Marefa
- The front page
- Website type: Reference
- Available in: Interface: Arabic Content: to be extended to all languages using Arabic script
- Owner: Marefa Foundation
- Creator: Nayel Shafei
- Website: www.marefa.org
- Commercial: No
- Registration: Encouraged
- Launched: 16 February 2007
- Current status: perpetual work-in-progress

= Marefa =

Online Arabic encyclopedia

Marefa (in المعرفة) is a not-for-profit online encyclopedia project that uses the wiki system to provide a free Arabic encyclopedia similar to Wikipedia. It was set up by Nayel Shafei on February 16, 2007. Sister projects include Manuscript documentation, Sources, Collaborative books, forums, Blogsphere, E-mail accounts (with unlimited storage), Video/Audio library.

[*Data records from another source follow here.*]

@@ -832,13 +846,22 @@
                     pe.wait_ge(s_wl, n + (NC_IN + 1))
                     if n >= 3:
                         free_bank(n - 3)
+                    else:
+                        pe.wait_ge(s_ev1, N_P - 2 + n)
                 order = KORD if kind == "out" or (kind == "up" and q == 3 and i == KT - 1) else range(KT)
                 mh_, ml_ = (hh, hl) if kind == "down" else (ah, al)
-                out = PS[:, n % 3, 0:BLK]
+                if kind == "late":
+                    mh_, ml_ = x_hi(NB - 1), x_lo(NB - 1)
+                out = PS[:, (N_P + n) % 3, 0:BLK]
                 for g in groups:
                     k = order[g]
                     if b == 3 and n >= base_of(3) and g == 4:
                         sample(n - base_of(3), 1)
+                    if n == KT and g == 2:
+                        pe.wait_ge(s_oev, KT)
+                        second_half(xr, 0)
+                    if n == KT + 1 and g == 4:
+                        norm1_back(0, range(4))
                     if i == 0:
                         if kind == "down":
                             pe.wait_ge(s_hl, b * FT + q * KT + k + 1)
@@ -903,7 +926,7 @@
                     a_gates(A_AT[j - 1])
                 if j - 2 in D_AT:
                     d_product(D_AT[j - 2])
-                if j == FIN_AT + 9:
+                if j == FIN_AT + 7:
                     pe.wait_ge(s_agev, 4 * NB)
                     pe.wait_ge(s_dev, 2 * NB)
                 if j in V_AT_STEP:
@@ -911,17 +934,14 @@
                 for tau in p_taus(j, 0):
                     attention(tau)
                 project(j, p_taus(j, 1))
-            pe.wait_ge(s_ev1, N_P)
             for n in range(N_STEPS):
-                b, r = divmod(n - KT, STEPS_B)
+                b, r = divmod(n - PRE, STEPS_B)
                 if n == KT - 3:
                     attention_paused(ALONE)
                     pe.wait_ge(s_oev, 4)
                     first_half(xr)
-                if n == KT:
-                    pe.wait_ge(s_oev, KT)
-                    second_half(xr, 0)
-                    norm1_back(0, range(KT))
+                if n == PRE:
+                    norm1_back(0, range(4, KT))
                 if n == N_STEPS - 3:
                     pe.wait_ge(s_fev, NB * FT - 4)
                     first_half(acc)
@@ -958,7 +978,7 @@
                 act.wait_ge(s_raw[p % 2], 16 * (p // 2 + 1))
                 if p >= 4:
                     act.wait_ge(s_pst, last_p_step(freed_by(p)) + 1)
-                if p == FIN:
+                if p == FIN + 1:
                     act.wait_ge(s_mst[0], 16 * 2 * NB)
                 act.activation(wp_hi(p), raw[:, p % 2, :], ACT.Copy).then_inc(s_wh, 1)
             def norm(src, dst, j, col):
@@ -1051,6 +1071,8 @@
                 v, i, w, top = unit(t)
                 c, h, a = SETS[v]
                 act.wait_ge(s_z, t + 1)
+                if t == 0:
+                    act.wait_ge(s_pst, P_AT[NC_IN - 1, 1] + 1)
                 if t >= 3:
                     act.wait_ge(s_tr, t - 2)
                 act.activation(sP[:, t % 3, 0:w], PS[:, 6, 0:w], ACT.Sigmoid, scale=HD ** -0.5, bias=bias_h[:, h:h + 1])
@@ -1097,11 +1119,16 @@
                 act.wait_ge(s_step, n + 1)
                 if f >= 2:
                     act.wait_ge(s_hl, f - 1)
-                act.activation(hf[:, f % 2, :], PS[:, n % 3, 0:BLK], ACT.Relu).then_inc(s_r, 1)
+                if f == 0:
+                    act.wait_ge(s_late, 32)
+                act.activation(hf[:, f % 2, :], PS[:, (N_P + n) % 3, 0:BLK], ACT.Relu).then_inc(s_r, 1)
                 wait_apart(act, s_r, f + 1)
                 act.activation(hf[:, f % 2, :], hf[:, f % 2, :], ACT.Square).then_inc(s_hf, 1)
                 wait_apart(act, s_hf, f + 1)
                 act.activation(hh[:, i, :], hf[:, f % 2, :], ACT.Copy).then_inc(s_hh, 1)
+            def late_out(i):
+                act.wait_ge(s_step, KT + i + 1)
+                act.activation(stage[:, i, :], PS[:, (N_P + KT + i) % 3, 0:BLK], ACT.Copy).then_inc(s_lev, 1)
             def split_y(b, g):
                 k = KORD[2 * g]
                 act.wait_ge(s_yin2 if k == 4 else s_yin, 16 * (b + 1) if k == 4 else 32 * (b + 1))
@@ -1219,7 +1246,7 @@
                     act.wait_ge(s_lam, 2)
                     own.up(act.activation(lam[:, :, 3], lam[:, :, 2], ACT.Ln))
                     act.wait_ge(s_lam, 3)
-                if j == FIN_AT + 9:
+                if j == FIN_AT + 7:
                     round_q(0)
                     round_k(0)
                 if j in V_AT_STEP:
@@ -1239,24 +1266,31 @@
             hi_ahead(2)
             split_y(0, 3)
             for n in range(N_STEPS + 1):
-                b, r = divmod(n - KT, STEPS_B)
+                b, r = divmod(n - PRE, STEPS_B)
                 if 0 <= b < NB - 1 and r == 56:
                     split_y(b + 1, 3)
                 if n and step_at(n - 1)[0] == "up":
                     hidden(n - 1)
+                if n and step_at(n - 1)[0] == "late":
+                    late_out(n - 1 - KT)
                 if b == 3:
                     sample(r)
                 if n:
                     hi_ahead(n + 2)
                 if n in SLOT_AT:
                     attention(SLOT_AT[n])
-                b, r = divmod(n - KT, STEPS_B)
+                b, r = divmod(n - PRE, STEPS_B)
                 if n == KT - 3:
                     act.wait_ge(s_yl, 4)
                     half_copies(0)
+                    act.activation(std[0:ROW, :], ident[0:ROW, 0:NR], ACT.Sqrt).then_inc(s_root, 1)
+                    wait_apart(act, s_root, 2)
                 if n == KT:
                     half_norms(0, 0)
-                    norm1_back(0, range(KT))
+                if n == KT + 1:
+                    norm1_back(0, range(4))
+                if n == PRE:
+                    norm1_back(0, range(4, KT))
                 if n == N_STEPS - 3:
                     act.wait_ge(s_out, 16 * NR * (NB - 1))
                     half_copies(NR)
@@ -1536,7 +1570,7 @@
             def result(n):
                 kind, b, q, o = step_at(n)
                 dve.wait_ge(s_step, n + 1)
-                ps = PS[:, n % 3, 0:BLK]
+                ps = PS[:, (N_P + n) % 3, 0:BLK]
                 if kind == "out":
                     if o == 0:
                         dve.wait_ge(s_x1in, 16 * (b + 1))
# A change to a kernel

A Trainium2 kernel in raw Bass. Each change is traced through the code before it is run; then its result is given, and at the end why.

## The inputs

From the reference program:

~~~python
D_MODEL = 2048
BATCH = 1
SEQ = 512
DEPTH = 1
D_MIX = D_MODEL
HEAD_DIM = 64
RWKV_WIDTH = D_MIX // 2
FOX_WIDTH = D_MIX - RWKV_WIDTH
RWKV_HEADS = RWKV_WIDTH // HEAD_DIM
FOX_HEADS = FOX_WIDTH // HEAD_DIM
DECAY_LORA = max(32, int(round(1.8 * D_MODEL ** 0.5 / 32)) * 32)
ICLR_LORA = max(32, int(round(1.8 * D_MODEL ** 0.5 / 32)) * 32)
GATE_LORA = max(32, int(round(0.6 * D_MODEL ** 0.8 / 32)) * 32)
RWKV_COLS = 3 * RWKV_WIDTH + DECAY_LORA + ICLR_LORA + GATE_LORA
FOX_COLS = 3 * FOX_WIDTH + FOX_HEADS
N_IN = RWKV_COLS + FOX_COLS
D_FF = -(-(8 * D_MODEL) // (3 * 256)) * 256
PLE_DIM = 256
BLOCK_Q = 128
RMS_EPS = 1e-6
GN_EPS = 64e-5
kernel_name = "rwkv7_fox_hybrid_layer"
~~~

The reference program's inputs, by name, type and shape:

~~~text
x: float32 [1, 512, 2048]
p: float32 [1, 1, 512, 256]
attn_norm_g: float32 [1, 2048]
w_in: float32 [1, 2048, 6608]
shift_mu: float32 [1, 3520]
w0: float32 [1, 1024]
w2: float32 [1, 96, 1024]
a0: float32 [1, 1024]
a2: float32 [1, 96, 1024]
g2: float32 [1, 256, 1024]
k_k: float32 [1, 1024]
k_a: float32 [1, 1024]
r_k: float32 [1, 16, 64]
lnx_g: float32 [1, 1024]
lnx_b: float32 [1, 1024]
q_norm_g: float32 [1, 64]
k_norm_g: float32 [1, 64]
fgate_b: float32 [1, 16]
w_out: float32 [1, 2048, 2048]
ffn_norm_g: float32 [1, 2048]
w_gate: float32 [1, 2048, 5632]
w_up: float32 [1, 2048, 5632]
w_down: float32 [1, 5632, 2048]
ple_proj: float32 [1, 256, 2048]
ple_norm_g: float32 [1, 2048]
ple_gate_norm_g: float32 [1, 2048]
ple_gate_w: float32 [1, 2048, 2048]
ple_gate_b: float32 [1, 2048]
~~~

In September 2007, Marefa received 25,000 manuscripts and old books, in Arabic script, from the Government of India. These are scanned images of books stored in and around Osmania University, Hyderabad, India. The books are in Arabic, Persian and Ottoman Turkish. Marefa started the electronic publishing of them, immediately, and made them available for free. University of North Carolina (UNC) puts Marefa as one of top eight sources for Arabic Manuscripts, with notable global cultural centers of Arabic heritage, like, Süleymaniye Library, Istanbul, and Azhar University, Cairo. Middle East Librarian Association recommends the Marefa to its members, and its cited Marefa's receipt of 25,000 Arabic and Persian books and manuscripts from the Government of India.

== Multimedia ==
In addition to articles and original manuscripts, Marefa offers a vast variety of multimedia projects for its visitors. On the home page, viewers can find developing news stories from around the world, updated daily. Marefa recently added a video library where visitors can watch clips uploaded by administrators and other visitors.

In Spring 2009, Marefa began offering weekly live Webinar lectures for site visitors. Marefa members and visitors from around the world discuss pressing global issues, on the Webinar, by hooking up webcams and microphones to their computers and communicating with each other in real time. The weekly Webinar features a guest lecturer speaking about his or her area of expertise. Past Webinars have included talks on the Yemeni secession movement, 2009 Iranian national elections, and historic roots of current crisis in Somalia.

Marefa offers e-mail accounts to members who choose to sign up for such service.

== Relationship with Wikipedia ==
The founder of Marefa, Nayel Shafei, was in 2005–06, one of the contributors to Arabic Wikipedia in number of different articles. After what he describes as a takeover of the Arabic Wikipedia that culminated in banning him, he stopped contributing to it, and formed Marefa.

Marefa started with content from several permitting sources including Wikipedia. Marefa uses Wiki-format for its site but provides articles on individuals, issues, and items often not found on the Arabic Wikipedia site. Marefa often uses content from the English and Arabic sites for baseline material, but Marefa provides additional details, sources, images, multimedia, and commentary for articles that may not be found on the Arabic Wikipedia site. Marefa's articles are in Arabic but also have a multilingual linking system in which alternative language editions of a given article in Marefa are linked to Wikipedia editions in those languages.